Beyond the obvious fact that if you wait to achieve all of your life goals before you allow yourself to be Happy, you could be waiting years, if not decades… the scary thought remains that even if you get to the bottom of that checklist you still might not be Happy. And in the meantime, you may have cheated yourself out of all the beautiful, little-H happy moments along the way.

I did the ole Google trick and typed in “how to be” tonight. The results were as I expected:

The number one thing Googlers want to be? Happy.

The number one thing Googlers want to be? Happy.

I even bought a book about happiness this year. I don’t remember what it was called, but it literally had a picture of a fence on the front cover showing the grass greener on the other side. What I learned? Happiness is not sustainable. (That may have been a word-for-word sentence in the book.) We become accustomed to the joy we feel from a new job, a new relationship, a new life change. We forget how happy those things make us. The book said a Nobel prize winner was asked how long the excitement lasted from his win; I believe his response was that it lasted about a day.

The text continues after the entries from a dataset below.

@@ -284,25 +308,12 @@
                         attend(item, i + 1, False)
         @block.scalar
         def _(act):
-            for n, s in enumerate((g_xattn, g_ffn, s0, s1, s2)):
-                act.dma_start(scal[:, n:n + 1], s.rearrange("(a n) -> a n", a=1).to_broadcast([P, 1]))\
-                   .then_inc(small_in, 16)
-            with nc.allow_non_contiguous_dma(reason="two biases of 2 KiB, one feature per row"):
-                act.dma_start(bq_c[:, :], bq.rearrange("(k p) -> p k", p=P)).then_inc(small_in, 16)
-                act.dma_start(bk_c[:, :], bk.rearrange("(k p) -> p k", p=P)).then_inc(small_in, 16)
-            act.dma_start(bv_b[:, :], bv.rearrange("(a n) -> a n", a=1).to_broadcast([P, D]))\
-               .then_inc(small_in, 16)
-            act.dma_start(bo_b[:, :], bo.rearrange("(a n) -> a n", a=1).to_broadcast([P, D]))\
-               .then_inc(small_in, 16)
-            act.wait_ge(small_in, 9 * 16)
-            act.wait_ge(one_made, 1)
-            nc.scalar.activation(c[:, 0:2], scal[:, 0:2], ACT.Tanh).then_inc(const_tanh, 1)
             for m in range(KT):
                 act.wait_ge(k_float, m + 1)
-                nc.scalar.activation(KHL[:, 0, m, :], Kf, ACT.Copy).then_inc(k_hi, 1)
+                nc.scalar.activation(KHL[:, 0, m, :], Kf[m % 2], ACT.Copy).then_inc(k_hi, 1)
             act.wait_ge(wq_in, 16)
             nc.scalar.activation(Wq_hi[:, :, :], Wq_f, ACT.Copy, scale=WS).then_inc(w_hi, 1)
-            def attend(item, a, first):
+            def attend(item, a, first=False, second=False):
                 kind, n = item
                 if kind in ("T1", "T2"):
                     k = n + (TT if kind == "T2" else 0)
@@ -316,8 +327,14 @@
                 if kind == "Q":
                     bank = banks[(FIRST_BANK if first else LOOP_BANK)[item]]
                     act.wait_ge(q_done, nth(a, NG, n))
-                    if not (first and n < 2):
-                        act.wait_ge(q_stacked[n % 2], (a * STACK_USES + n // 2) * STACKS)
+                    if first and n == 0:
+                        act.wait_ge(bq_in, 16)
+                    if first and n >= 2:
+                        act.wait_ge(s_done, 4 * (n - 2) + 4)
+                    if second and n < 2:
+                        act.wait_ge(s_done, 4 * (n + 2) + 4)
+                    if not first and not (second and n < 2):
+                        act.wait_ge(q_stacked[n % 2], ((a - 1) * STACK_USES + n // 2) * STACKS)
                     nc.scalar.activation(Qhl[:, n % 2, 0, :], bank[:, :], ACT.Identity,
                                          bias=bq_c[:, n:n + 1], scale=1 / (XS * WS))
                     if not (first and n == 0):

This isn’t meant to be a pessimistic viewpoint; in fact, I hope it makes you breathe a sigh of relief. You are not alone. There is not a person on this planet who feels happy 100 percent of the time. And guess what? That is okay.

Striving for a Happy Life is not only normal, it’s admirable. But when you’re tunnel-visioned on Happy, you may find you’re not treating yourself with the kindness you need when you’re not quite there. When you’re struggling with doubt, or anger, or grief, or frustration, the negativity in those emotions is magnified when you face them with an attitude of “I should be Happy.” Feeling those things doesn’t make you Not Happy–it makes you Human.

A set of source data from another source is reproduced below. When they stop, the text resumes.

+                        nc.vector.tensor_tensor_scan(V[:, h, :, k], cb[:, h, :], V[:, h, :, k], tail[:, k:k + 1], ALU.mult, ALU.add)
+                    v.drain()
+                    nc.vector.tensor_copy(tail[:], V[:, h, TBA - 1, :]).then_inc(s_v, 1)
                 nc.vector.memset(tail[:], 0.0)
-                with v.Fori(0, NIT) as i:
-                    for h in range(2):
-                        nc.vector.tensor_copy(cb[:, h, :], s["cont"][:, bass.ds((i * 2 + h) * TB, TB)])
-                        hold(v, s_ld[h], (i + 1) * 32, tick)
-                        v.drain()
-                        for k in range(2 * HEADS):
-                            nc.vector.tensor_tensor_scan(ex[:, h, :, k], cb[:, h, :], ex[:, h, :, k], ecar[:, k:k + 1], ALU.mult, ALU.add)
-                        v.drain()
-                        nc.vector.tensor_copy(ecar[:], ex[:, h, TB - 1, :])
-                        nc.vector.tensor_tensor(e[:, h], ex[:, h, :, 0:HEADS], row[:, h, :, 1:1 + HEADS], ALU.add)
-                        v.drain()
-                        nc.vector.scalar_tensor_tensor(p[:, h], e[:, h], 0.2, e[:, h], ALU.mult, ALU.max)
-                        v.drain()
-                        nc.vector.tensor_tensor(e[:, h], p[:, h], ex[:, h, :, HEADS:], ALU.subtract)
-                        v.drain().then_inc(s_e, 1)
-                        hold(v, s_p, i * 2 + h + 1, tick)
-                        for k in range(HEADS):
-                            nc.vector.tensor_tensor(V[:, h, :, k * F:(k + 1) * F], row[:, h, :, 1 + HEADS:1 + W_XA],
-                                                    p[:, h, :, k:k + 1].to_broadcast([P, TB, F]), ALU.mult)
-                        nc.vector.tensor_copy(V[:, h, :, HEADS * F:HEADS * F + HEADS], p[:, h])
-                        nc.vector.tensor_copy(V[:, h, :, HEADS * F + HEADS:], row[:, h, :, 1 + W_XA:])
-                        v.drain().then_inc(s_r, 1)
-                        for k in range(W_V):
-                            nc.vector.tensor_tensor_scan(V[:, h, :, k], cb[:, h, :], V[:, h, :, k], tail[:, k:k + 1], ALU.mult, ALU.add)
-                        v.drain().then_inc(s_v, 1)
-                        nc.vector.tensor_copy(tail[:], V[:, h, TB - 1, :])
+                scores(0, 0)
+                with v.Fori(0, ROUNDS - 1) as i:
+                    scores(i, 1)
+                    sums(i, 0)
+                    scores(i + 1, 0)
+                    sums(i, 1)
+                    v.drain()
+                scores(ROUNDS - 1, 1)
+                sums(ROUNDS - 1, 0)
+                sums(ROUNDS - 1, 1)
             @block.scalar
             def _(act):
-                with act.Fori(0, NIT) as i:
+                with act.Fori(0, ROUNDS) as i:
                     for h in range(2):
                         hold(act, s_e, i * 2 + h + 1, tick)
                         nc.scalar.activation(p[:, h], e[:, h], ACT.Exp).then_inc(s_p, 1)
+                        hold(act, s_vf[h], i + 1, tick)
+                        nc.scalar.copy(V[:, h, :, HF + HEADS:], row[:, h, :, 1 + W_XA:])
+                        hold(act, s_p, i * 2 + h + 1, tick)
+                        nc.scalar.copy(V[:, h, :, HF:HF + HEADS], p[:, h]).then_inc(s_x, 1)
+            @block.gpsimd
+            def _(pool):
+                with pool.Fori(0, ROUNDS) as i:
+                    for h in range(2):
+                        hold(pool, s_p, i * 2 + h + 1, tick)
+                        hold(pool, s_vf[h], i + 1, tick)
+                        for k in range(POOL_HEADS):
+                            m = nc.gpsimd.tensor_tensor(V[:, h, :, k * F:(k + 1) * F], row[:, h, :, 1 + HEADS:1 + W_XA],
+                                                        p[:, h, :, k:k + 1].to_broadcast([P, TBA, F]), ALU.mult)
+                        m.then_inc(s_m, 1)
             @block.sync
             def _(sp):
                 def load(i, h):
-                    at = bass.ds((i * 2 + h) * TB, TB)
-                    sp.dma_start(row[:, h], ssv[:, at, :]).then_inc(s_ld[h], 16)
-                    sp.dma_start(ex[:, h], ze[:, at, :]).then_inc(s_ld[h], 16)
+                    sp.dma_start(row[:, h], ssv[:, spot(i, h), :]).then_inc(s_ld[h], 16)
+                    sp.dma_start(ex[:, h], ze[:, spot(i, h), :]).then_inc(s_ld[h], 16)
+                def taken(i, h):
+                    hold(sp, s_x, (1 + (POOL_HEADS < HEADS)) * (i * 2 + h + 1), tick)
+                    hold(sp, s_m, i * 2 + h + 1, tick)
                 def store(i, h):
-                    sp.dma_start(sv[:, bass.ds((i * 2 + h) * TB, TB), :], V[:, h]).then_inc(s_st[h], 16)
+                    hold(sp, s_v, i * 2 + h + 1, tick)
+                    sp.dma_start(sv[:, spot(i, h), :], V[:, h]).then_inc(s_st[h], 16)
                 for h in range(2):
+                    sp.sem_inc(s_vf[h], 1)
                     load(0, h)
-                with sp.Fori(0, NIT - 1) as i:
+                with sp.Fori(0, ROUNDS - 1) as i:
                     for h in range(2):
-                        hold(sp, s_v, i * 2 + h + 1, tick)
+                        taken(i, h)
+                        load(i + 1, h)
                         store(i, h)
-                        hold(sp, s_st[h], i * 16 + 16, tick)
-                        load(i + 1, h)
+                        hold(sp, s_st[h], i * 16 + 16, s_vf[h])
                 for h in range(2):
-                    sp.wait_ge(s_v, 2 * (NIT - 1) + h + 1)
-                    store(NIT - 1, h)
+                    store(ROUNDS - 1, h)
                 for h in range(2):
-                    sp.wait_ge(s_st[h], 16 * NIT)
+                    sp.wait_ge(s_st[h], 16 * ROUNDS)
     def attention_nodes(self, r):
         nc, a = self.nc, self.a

**I should add, I have no ill will toward the 100 Happy Days project. I was reading up on the guy who started it, and I love the idea of finding things in our lives that we are grateful for. (Remember what I said before about the happiness book and how happiness isn’t sustainable? Cultivating gratitude was a suggested solution for that.) But I guess #100GratefulDays doesn’t have quite the same ring to it.

And I will reluctantly admit that, even after the overplayed summer that it had, there are still times when Pharrell’s song comes on, and I clap along.